Dr Syama Prasad Mookerjee — founder of the Jana Sangh, the precursor to the BJP — appears to have elbowed out Dr B.C. Roy, the maker of modern Bengal.

This newspaper sent text messages to the director asking whether Prime Minister Modi would be inaugurating the same facility that was initially named after B.C. Roy, but there was no response till 10pm. Repeated calls to the mobile number of the director went unanswered.

Registrar Tamal Nath said he had no information whether the facility renamed after Mookerjee would be inaugurated by the Prime Minister.

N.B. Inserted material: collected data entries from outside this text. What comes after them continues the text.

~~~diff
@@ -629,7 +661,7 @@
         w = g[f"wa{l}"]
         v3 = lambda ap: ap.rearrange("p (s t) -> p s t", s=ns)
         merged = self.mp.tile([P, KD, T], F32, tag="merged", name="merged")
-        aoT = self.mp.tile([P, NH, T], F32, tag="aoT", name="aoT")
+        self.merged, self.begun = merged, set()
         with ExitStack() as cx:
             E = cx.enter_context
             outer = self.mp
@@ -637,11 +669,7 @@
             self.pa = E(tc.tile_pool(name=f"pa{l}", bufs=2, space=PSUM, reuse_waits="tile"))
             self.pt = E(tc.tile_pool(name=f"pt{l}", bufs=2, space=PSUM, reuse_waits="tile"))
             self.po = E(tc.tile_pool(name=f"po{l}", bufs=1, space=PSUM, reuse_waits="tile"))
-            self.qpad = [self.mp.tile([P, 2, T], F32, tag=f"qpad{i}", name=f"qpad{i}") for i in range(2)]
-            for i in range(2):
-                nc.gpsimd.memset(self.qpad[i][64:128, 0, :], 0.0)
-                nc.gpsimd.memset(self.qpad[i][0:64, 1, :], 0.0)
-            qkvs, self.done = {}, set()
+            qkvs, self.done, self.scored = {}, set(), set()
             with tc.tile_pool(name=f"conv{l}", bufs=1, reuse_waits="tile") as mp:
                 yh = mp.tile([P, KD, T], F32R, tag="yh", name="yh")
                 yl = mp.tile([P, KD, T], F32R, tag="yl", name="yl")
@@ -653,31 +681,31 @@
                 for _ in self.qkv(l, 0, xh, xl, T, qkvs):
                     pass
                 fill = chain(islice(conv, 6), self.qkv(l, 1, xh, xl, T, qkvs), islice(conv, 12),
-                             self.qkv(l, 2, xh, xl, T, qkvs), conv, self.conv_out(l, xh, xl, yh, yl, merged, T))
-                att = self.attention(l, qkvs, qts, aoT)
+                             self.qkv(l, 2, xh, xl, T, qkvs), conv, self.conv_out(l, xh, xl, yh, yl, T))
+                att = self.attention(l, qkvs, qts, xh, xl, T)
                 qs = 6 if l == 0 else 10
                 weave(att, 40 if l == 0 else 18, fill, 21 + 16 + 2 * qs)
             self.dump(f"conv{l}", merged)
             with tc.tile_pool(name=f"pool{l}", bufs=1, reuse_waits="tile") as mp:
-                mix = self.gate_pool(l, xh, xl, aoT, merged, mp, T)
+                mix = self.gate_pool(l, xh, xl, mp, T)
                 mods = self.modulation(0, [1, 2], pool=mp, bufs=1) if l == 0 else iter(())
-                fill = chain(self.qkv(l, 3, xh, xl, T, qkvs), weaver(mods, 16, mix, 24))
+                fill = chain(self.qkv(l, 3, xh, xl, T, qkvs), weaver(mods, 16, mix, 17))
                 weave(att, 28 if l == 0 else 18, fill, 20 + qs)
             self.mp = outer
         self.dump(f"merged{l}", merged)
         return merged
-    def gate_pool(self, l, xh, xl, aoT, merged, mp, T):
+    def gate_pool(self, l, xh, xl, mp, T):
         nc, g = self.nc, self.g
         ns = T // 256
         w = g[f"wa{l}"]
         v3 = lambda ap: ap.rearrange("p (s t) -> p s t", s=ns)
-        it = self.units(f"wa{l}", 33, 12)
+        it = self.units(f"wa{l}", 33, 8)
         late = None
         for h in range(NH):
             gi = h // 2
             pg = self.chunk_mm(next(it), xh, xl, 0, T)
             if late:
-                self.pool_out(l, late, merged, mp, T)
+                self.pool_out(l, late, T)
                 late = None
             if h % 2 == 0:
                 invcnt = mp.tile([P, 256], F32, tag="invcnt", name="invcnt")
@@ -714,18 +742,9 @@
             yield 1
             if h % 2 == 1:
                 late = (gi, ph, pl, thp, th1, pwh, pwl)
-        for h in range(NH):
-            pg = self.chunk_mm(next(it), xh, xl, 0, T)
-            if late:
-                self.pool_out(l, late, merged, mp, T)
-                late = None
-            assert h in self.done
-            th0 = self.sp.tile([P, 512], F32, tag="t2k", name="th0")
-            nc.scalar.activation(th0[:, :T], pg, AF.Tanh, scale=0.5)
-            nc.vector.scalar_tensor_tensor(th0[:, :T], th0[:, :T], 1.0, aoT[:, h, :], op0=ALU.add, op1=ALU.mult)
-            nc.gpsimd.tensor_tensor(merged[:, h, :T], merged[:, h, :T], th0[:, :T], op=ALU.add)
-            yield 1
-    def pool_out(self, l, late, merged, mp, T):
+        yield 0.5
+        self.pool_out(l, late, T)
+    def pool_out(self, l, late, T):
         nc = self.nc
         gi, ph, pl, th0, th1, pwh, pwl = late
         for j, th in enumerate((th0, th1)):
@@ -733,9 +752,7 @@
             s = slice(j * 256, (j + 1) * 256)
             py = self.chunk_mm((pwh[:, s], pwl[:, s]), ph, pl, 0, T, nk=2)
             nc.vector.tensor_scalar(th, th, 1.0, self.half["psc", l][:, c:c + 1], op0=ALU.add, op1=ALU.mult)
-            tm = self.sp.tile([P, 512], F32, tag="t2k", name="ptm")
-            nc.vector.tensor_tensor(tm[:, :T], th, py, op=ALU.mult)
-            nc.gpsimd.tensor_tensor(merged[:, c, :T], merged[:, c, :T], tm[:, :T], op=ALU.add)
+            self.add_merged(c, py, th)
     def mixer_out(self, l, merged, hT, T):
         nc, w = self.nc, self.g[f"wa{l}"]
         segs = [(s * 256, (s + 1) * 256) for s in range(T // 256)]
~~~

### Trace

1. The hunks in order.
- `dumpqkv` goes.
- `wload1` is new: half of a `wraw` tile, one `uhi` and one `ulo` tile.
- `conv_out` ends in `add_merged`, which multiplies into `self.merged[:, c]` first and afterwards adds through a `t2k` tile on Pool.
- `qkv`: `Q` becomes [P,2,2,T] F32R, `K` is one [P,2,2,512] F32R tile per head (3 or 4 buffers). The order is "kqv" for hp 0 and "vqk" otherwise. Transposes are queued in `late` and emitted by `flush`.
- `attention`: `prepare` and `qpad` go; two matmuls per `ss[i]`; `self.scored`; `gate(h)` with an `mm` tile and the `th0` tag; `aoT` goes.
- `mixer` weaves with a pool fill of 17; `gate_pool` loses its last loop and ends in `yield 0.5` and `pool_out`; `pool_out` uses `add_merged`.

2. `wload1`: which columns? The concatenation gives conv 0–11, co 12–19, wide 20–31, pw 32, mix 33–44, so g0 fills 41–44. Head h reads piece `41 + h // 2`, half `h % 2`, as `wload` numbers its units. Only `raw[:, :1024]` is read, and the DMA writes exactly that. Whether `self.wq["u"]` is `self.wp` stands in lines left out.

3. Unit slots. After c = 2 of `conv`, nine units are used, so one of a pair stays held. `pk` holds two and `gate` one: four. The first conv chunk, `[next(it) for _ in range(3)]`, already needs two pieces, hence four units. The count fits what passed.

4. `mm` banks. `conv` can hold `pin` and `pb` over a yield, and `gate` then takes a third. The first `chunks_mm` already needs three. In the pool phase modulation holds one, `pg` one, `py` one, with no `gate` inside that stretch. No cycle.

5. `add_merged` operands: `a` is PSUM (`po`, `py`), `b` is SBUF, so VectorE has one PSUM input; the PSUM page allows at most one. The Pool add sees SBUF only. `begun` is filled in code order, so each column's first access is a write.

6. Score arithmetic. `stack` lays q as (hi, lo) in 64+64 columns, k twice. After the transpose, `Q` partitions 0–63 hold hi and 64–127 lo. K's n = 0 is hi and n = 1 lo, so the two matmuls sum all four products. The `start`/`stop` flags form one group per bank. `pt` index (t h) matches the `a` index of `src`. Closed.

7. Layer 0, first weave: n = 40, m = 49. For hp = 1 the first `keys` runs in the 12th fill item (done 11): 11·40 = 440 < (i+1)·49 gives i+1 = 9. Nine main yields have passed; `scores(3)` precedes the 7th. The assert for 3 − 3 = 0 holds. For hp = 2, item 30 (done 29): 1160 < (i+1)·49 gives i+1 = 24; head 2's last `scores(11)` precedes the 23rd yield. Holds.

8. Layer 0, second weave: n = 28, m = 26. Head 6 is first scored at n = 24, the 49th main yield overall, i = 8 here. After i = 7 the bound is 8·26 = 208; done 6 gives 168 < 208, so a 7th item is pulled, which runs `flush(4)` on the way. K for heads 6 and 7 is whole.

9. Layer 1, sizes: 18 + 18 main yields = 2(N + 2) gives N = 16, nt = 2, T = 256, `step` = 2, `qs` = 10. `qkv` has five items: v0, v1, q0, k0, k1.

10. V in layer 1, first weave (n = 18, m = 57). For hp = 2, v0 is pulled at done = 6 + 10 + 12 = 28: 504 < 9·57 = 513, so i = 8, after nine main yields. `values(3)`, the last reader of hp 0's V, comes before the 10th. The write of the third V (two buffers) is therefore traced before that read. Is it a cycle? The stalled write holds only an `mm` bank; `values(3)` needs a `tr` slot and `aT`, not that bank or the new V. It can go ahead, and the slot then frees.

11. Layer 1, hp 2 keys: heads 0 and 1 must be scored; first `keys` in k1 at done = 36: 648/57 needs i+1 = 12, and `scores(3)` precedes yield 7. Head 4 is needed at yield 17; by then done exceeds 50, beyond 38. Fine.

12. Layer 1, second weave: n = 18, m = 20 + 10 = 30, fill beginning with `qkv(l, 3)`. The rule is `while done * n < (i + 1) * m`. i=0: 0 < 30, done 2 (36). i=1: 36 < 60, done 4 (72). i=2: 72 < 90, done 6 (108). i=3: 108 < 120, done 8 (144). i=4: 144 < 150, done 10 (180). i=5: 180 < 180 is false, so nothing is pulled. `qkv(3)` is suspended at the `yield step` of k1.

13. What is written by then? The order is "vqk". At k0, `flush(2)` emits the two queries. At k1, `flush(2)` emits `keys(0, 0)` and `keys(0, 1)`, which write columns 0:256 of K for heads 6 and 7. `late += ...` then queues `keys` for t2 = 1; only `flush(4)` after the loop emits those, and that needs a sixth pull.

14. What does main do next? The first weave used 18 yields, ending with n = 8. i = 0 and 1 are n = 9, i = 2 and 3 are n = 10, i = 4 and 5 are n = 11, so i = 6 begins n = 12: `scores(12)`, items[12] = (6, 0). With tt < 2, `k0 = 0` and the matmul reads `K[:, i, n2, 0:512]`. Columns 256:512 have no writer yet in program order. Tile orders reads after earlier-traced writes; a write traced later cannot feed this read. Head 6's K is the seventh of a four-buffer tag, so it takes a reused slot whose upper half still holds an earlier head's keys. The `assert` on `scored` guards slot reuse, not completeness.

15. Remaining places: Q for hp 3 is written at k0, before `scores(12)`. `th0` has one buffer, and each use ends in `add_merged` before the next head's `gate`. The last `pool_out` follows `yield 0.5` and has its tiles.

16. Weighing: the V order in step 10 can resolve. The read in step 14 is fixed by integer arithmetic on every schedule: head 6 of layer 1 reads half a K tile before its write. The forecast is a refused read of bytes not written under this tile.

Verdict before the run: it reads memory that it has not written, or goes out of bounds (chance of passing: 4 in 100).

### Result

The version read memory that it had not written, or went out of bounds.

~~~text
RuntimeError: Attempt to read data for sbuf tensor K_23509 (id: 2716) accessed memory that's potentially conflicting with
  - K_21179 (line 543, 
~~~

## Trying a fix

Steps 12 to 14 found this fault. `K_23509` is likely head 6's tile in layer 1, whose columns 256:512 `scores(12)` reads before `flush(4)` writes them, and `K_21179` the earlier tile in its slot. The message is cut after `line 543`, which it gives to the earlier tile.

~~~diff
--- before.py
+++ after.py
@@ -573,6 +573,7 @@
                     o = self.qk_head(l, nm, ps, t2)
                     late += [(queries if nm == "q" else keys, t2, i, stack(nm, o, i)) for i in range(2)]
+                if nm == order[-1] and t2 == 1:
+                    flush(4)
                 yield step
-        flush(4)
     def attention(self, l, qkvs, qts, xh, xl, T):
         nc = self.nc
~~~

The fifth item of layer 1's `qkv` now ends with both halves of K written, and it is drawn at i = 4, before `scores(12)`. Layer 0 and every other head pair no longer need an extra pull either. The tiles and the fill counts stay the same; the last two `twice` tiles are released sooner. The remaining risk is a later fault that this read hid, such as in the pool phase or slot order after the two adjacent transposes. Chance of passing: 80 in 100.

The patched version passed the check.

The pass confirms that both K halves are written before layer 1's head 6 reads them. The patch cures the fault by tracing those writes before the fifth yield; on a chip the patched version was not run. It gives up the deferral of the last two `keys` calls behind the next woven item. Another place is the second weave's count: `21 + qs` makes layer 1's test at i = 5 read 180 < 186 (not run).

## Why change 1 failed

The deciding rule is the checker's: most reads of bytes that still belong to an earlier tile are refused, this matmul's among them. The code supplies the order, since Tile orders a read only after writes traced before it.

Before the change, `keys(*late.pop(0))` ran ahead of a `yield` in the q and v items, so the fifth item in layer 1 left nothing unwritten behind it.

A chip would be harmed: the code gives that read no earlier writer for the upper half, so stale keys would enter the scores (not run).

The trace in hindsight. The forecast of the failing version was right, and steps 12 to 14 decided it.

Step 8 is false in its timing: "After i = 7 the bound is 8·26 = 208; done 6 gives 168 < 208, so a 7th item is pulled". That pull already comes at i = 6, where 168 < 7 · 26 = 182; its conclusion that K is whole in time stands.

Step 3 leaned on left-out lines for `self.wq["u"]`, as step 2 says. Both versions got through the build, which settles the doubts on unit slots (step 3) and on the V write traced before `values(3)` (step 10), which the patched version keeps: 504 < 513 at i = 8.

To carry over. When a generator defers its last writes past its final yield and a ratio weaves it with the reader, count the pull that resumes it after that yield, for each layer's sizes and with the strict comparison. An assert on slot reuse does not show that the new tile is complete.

Sources said the hospital for which Kalam had laid the foundation stone and the one proposed to be opened on February 23 were the same. The super-speciality hospital at Balarampur outside the campus is part of the IIT’s plans to start its own medical college and has come up on an 18-acre plot belonging to the institute.

The sources said the decision to rename the hospital after Mookerjee, who was not a medical doctor, was taken last December at a meeting of all the heads of departments at IIT Kharagpur and teachers.

But the first known official word on the subject came only on Saturday night when Tewari, the IIT director, uploaded the Facebook post.

The post made no mention of either the original name of the project or what President Kalam had said then.

According to the government’s website on the former President, Kalam had gone on to say in his address on May 17, 2007, at Kharagpur: “He (B.C. Roy) has done so much to the country in medical and political system. Dr B.C. Roy believed that Swaraj would remain a dream unless the people were healthy and strong in mind and body. He made contributions to the organisation of medical education, established hospitals, medical college, and centre for training women in nursing and social work. I am sure this name will be ringing in the minds of all the students and faculty members and the tradition of service set by Dr. B.C. Roy will be followed.”

Campus sources said that B.C. Roy’s name had been proposed by Ajay Kumar Roy, then head of the school of medical science and research, IIT Kharagpur. He had sent the name to the IIT’s board of governors and the board had approved the name.

“It was named after B.C. Roy because of his contributions to the field of medical science,” an official said.

A teacher said that many in the faculty had been stunned by the renaming but could not speak out as the authorities had issued a gag order in June barring teachers from “making adverse criticism of any current policy and action of the institute” in public.

“We are so terrified that we don’t oppose any policy in private, either. When the director said the Prime Minister himself would be inaugurating the facility, we realised that there was no point protesting,” said a teacher who did not want to be named.

Sabyasachi Sengupta, a former professor of electrical engineering at IIT Kharagpur, said: “It will be quite a spectacle at IIT Kharagpur that the small hospital on the campus will continue to be known as BC Roy Technology Hospital and the super-speciality one would be renamed after someone who has nothing to do with medicine.”

The IIT now provides indoor and outdoor medical facilities for common ailments at the BC Roy Technology Hospital, located in the heart of the campus.

An official said the director did not want both facilities to be named after B.C. Roy, so the super-speciality hospital had been renamed after Mookerjee.

Last year, Prime Minister Modi had renamed Kolkata Port Trust after Syama Prasad Mookerjee.